§ **Task objective**
Write out exactly the lines running from the one that contains "## On a chip" through the end of the material.

※ ※ ※

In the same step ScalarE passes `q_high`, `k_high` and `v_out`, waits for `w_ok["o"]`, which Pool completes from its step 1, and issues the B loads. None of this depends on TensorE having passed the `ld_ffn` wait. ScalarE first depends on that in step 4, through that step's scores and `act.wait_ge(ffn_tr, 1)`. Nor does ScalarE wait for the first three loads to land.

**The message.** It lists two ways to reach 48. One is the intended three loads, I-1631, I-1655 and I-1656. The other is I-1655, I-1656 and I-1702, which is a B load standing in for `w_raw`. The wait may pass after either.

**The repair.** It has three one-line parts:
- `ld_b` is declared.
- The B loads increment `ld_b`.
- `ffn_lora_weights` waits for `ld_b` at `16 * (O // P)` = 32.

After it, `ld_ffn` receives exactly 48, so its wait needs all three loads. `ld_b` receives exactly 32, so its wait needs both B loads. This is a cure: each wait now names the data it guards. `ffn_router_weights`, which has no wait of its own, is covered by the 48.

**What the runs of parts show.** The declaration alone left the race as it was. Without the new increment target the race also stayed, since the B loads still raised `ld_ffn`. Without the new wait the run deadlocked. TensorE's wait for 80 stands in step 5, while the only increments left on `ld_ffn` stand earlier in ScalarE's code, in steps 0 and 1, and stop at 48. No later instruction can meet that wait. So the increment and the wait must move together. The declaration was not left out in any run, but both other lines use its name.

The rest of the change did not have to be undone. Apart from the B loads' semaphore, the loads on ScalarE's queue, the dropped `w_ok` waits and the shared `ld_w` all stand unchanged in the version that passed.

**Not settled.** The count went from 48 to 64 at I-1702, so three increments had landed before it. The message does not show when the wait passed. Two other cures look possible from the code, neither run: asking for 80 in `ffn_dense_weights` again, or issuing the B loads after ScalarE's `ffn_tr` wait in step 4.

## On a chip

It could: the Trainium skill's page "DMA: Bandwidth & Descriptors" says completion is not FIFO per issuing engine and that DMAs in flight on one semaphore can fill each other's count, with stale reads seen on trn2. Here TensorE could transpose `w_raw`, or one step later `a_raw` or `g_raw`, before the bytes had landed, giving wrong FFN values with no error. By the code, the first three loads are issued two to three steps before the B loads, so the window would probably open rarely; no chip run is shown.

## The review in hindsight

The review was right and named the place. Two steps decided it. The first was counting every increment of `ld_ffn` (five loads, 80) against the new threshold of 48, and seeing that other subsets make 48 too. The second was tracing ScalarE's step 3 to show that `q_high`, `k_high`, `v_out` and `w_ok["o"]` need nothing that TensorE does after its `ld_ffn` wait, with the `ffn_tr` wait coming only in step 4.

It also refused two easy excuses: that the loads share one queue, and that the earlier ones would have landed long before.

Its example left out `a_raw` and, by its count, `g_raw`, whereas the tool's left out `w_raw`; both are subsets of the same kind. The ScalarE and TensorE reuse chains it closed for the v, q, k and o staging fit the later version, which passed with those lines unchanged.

※ ※ ※

§ **Exercise answer**
## On a chip

It could: the Trainium skill's page "DMA: Bandwidth & Descriptors" says completion is not FIFO per issuing engine and that DMAs in flight on one semaphore can fill each other's count, with stale reads seen on trn2. Here TensorE could transpose `w_raw`, or one step later `a_raw` or `g_raw`, before the bytes had landed, giving wrong FFN values with no error. By the code, the first three loads are issued two to three steps before the B loads, so the window would probably open rarely; no chip run is shown.

## The review in hindsight

The review was right and named the place. Two steps decided it. The first was counting every increment of `ld_ffn` (five loads, 80) against the new threshold of 48, and seeing that other subsets make 48 too. The second was tracing ScalarE's step 3 to show that `q_high`, `k_high`, `v_out` and `w_ok["o"]` need nothing that TensorE does after its `ld_ffn` wait, with the `ffn_tr` wait coming only in step 4.

It also refused two easy excuses: that the loads share one queue, and that the earlier ones would have landed long before.

Its example left out `a_raw` and, by its count, `g_raw`, whereas the tool's left out `w_raw`; both are subsets of the same kind. The ScalarE and TensorE reuse chains it closed for the v, q, k and o staging fit the later version, which passed with those lines unchanged.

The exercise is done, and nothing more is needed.